◆ PROVIDED DATA ◆

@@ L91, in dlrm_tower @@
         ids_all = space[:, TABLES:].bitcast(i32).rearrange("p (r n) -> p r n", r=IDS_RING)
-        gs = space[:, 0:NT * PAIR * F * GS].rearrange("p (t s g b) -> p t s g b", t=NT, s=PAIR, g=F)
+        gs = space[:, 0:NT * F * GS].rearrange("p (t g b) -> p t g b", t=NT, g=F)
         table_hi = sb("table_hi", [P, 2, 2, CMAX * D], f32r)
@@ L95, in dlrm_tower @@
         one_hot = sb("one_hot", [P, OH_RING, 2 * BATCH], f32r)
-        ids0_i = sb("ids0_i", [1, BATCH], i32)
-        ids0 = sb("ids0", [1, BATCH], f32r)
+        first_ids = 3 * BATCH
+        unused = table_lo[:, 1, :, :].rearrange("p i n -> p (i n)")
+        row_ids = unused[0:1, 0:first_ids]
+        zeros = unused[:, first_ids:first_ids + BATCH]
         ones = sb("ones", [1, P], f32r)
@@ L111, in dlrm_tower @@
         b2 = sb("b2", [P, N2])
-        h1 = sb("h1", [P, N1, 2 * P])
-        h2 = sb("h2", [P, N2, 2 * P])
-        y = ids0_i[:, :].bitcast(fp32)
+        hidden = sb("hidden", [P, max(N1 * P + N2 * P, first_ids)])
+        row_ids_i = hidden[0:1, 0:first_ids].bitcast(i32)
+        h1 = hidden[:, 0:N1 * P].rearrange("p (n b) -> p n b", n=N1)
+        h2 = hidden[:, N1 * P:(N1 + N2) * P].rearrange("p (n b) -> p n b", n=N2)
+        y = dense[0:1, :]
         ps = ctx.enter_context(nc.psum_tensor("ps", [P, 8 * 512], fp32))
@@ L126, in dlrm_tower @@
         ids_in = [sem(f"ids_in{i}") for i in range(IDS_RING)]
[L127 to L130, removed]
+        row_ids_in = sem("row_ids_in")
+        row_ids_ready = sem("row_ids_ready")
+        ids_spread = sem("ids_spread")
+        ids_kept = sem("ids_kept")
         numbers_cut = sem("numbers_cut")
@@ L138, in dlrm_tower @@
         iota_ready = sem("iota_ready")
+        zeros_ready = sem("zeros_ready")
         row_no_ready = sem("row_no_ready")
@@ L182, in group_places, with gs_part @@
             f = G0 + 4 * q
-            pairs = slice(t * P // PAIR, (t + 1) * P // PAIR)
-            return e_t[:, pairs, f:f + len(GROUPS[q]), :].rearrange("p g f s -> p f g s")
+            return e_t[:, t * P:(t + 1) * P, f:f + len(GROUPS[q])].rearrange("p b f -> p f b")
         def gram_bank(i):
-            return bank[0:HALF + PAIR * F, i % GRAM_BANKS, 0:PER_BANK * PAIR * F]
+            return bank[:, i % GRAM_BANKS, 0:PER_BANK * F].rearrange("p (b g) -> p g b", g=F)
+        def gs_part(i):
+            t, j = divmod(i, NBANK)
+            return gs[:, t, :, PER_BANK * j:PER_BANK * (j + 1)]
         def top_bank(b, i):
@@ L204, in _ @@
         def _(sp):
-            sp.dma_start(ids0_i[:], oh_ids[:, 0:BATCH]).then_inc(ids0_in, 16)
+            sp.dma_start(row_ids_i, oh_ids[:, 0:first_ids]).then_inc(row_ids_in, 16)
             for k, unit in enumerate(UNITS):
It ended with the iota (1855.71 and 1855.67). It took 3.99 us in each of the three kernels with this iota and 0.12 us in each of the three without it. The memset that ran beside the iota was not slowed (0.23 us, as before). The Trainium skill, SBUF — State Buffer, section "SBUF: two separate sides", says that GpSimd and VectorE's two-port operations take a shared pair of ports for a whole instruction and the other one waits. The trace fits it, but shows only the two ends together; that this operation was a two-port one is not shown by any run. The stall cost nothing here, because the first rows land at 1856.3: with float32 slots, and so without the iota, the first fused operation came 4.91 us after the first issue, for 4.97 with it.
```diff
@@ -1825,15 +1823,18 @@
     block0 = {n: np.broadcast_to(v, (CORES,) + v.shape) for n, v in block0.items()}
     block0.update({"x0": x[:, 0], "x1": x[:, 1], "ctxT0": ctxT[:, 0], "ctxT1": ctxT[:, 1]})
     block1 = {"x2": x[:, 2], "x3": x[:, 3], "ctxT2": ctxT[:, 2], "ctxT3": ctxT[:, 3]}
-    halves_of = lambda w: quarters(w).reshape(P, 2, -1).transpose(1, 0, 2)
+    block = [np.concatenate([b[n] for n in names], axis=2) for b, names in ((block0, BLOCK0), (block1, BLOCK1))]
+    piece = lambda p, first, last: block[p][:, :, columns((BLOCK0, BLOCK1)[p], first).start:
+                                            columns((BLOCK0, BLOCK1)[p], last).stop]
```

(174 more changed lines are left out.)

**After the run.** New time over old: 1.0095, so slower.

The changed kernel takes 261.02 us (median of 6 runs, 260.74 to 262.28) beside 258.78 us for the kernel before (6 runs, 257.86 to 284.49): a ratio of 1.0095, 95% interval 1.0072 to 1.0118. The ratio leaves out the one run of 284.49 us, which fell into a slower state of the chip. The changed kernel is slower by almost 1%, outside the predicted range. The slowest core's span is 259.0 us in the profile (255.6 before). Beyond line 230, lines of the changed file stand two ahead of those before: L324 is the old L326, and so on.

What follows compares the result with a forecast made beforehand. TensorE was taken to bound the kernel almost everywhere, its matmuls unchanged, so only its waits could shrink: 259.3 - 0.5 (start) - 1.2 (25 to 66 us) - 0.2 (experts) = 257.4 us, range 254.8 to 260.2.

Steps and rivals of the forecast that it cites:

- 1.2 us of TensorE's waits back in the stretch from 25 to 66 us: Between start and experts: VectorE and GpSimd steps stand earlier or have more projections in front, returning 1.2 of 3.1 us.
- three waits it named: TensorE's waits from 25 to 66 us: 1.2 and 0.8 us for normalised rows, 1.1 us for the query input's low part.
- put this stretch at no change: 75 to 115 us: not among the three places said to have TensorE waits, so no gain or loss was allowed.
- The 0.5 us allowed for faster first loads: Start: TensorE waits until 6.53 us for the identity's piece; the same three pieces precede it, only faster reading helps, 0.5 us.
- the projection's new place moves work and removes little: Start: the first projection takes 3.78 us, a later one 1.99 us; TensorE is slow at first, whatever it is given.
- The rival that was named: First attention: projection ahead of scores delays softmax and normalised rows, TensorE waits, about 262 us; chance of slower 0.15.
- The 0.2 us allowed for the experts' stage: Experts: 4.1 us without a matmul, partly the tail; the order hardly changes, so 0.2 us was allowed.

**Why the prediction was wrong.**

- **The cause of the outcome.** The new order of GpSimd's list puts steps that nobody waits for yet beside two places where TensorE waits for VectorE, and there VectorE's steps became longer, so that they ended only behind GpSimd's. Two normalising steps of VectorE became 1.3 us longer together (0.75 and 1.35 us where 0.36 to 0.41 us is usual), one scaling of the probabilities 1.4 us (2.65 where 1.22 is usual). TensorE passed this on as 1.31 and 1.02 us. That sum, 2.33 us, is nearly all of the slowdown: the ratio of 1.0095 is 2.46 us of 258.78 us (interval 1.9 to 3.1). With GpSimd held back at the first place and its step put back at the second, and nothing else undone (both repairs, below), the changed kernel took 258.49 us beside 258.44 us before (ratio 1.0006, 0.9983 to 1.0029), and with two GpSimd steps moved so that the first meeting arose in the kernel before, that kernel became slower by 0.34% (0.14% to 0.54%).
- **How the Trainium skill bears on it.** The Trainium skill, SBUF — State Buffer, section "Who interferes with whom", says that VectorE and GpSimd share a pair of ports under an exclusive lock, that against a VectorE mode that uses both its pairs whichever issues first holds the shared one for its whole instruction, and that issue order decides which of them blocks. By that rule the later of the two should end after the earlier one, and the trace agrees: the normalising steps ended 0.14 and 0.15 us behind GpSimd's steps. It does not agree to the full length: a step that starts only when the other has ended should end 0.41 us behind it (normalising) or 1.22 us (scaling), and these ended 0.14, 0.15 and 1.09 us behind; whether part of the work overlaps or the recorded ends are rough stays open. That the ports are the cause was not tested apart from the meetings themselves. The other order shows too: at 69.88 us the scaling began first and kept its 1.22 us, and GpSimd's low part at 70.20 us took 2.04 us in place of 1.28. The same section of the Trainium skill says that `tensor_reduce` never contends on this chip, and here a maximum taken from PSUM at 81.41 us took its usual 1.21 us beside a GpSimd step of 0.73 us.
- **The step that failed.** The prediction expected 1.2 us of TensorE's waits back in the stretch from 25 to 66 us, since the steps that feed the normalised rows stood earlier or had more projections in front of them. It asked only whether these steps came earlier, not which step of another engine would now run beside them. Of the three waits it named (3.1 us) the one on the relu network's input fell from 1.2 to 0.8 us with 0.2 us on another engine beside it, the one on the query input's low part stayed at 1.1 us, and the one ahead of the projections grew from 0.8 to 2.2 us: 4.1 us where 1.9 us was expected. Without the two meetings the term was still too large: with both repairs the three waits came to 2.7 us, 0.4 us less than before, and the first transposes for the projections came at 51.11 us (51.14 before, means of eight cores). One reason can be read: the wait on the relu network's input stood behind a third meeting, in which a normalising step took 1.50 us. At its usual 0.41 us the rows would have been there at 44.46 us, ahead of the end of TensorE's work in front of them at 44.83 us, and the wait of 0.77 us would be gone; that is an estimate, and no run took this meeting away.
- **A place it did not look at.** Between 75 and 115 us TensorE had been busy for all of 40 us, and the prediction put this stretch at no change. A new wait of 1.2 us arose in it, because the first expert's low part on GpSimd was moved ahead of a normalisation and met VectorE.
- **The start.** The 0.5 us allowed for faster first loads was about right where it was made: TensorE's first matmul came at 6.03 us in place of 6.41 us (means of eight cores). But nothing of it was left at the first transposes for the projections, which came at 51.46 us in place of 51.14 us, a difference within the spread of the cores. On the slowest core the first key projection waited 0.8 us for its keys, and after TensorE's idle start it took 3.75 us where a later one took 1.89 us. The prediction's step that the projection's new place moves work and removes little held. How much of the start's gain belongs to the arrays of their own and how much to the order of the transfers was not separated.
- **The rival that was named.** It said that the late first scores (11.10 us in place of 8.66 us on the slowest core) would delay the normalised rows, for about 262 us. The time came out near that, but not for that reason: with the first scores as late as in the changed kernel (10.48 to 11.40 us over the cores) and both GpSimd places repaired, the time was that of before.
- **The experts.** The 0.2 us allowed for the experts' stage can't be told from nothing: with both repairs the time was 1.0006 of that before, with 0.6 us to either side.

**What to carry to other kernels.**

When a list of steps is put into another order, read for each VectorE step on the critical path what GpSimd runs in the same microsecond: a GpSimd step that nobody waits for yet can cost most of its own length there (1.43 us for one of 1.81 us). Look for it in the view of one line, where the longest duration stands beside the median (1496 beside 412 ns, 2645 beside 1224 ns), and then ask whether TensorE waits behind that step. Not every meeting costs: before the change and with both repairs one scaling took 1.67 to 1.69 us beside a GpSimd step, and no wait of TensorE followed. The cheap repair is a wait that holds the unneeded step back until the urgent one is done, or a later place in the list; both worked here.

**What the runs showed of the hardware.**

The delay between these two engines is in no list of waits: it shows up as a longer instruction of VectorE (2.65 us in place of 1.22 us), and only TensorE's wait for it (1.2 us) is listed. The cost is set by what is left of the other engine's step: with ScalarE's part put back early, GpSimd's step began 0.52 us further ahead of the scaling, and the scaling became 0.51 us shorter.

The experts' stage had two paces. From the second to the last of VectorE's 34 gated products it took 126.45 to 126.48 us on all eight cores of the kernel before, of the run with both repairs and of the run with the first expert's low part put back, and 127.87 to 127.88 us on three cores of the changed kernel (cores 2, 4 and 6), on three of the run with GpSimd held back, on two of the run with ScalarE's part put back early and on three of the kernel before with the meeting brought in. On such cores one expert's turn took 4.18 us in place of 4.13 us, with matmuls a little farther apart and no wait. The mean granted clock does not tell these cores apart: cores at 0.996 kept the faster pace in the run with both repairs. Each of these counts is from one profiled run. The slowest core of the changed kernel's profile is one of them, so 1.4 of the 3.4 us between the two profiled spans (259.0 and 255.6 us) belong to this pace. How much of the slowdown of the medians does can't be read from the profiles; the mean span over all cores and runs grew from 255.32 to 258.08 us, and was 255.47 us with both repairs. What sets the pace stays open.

◆ WHAT TO DO ◆
Which lines of the records above hold the word "time"? Copy each of them.

◆ SOLUTION ◆
**After the run.** New time over old: 1.0095, so slower.
- **The rival that was named.** It said that the late first scores (11.10 us in place of 8.66 us on the slowest core) would delay the normalised rows, for about 262 us. The time came out near that, but not for that reason: with the first scores as late as in the changed kernel (10.48 to 11.40 us over the cores) and both GpSimd places repaired, the time was that of before.
- **The experts.** The 0.2 us allowed for the experts' stage can't be told from nothing: with both repairs the time was 1.0006 of that before, with 0.6 us to either side.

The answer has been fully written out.